Healthcare costs are fueling a rise in the rate of inflation that is expected to accelerate this year; increasing rents are also helping to drive this trend, according to Reuters.
Overall, the costs of medical care increased by 0.3 percent last month, while prescription drug prices jumped 1 percent after a 0.6 percent rise late last year. Hospital and doctor visits both saw their costs increase by 0.3 percent, and economists estimated that the core index for personal consumption expenditures rose about 0.2 percent in December, after a 0.1 percent gain in November.
The data on healthcare, along with statistics showing rising rents and retail sales, have economists predicting that the Federal Reserve will stay on course to increase interest rates in March. The U.S. central bank expects three rate increases this year; it raised borrowing costs three times in 2017.
While costs often reflect demand, rising healthcare costs have been an issue for the industry in general, with some experts claiming it makes it more difficult for doctors to provide quality care.
That trend may be slowing, however.
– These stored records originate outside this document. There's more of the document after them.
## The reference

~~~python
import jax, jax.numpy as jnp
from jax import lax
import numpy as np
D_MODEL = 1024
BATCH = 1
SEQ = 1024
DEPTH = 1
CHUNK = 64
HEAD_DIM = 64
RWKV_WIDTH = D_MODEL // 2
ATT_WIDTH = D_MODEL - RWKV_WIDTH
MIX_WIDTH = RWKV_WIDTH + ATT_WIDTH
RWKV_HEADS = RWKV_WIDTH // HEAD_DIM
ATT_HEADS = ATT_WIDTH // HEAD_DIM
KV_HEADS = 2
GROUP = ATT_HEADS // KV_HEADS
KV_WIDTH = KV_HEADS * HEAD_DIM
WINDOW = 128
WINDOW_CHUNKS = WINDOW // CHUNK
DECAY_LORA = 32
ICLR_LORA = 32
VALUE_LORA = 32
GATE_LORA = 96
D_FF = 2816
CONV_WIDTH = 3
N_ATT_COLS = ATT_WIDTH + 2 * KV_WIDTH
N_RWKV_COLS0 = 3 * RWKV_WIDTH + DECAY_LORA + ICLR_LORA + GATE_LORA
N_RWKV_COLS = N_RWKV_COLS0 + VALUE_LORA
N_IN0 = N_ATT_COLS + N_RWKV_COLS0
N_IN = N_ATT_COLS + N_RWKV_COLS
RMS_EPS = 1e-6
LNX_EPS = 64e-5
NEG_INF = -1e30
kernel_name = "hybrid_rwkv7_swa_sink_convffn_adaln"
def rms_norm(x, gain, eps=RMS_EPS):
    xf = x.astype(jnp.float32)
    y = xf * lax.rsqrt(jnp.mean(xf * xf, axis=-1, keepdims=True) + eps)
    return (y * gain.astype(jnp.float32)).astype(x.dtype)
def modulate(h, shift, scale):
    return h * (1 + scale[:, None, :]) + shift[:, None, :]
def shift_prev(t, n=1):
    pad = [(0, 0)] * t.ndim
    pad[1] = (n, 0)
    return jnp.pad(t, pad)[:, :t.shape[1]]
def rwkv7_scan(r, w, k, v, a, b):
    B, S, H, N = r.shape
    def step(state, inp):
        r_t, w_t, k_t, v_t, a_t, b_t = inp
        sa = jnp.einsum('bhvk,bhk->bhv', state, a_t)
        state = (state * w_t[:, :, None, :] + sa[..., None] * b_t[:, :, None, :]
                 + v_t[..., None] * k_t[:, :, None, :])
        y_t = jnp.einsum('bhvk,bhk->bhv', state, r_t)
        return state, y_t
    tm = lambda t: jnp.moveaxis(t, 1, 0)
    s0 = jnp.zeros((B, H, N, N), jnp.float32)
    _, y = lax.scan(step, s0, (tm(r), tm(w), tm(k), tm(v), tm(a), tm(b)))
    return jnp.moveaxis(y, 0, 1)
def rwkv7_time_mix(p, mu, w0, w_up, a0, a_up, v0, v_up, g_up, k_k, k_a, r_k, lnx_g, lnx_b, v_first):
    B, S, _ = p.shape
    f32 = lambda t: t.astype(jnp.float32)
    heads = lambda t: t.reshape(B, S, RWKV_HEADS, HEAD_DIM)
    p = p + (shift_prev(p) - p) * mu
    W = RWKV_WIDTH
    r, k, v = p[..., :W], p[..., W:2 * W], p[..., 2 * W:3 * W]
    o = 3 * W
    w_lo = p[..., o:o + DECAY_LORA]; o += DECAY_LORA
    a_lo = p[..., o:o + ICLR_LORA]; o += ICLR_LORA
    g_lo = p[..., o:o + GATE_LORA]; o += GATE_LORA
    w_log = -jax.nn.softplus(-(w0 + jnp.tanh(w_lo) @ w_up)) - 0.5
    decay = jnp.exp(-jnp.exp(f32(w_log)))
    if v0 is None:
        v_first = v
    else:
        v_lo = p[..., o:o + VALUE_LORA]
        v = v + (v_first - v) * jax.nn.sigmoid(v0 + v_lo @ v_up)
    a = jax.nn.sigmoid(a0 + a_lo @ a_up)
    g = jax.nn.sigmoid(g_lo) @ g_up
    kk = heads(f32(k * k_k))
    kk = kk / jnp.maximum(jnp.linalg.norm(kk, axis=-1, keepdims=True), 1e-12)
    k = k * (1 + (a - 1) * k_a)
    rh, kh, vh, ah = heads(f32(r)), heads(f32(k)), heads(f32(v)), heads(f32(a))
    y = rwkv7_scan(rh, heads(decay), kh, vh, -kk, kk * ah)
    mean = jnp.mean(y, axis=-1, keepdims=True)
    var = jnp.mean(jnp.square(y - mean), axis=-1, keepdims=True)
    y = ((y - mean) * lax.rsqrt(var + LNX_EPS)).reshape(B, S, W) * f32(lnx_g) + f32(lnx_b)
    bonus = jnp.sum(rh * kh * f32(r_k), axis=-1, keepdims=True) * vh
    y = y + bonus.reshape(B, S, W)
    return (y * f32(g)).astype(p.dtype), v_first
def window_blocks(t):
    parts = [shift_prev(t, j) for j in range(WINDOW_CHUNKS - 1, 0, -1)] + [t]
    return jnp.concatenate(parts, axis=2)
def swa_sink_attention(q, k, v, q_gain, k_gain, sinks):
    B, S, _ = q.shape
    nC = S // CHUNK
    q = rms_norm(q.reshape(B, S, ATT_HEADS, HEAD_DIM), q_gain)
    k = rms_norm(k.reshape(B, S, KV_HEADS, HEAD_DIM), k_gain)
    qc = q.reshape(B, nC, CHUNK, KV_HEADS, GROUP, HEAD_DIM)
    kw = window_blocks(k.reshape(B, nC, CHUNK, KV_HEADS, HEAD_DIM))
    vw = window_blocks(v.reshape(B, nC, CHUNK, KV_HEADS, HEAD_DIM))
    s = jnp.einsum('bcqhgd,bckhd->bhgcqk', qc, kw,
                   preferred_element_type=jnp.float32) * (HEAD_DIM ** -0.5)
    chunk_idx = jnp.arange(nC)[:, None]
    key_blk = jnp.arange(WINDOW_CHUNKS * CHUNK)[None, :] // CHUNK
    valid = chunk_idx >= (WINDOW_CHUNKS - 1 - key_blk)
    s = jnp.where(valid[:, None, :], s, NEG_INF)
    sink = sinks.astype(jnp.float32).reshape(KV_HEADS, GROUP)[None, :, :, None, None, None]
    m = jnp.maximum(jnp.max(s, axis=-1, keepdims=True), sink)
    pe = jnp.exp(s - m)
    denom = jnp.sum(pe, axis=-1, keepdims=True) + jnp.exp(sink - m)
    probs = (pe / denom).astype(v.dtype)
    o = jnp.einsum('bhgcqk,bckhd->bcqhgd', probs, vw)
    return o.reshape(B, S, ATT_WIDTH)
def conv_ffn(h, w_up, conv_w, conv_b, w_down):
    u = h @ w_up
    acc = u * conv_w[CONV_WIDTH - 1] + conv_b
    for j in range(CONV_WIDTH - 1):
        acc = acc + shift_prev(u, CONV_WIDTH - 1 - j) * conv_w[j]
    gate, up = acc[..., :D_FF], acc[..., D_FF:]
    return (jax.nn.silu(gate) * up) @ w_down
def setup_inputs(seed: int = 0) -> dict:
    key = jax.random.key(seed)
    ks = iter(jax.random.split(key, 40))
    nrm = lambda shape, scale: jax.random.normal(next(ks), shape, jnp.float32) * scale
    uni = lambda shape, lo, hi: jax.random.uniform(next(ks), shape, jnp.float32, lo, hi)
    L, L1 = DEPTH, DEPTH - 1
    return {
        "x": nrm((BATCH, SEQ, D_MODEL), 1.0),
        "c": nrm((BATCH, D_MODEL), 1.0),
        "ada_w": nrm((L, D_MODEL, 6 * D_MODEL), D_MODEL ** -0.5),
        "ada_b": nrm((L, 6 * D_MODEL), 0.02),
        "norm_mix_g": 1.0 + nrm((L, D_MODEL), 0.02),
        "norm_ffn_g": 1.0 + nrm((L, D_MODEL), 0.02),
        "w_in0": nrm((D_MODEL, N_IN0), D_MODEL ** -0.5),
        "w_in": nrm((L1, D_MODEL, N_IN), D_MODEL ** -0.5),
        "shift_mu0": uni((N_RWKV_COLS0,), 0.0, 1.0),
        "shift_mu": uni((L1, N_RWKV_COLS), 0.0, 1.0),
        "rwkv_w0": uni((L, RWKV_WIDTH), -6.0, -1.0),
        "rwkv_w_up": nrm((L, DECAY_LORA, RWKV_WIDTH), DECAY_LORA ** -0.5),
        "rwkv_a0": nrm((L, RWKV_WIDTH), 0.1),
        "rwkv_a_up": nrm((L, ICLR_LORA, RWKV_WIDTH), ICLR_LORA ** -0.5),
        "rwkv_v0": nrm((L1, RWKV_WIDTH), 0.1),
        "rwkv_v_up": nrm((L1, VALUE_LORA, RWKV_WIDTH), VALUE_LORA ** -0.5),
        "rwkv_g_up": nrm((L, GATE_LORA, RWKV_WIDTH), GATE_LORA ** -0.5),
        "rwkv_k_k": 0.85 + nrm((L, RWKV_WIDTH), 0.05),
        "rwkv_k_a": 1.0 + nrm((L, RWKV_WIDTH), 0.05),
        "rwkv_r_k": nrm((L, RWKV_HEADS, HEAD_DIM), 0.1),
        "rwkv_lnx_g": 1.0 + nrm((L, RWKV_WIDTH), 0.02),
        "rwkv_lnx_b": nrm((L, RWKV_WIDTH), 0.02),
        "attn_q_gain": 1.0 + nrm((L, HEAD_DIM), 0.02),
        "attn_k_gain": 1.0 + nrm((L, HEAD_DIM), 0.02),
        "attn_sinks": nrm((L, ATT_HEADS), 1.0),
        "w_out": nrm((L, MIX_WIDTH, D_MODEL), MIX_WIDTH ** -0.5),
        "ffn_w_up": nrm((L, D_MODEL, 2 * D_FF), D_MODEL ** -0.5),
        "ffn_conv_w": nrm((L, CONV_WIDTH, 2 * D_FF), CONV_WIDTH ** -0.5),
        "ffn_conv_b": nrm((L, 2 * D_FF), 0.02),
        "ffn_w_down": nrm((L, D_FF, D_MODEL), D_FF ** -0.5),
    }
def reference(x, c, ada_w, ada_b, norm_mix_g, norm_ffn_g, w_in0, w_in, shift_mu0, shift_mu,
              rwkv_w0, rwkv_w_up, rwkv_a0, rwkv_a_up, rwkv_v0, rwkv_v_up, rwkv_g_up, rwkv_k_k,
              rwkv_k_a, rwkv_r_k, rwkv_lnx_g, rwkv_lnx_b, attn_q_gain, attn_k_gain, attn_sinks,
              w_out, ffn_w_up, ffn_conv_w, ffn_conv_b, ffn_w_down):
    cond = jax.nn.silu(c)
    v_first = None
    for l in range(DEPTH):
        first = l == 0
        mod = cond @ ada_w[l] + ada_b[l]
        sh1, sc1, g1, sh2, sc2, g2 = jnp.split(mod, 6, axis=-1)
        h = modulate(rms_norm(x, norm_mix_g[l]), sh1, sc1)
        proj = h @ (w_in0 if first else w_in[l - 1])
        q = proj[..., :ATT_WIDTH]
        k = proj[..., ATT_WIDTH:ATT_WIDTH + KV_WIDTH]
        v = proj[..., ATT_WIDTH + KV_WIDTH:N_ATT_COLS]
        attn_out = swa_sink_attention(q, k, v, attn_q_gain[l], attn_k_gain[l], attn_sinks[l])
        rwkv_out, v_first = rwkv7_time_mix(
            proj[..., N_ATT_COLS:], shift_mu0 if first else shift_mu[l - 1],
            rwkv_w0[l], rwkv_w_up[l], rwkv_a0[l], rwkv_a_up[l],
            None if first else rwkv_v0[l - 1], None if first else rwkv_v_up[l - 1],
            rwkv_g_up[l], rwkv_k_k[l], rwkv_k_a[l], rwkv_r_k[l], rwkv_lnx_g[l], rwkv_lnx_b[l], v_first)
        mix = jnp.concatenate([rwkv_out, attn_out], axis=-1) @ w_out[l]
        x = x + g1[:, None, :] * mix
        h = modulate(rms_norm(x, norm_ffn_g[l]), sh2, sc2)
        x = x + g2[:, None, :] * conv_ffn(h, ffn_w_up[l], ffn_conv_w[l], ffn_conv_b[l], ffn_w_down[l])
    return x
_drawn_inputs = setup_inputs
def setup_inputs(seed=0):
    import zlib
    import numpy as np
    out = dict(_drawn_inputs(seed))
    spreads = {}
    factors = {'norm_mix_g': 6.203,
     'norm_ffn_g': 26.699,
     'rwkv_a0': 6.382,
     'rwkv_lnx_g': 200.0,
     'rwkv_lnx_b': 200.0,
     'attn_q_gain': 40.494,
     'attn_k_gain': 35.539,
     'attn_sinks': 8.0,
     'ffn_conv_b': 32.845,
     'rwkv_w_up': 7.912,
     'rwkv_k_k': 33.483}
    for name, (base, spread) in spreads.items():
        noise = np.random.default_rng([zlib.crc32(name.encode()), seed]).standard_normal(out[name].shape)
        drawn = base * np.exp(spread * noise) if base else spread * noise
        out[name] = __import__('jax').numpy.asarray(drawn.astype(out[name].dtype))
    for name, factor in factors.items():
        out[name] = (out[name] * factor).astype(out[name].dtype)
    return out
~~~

In 2017, PricewaterhouseCoopers' research firm, Health Research Institute, predicted there will likely be a 6.5 percent growth rate this year, only half a percentage point higher than in 2017. And after anticipated changes in benefit plan design, such as changes to copays and network size, the net growth rate is expected to be one percentage point lower, at 5.5 percent.
This reflects what HRI calls a "new normal," a continuation of medical cost trends hovering in the single digits and fluctuating only slightly, with huge cost spikes appearing unlikely for the foreseeable future.
The Fed has a 2 percent target for inflation this year, and economists hope commodity prices, a tightening labor market and a weak dollar will lift inflation to that target.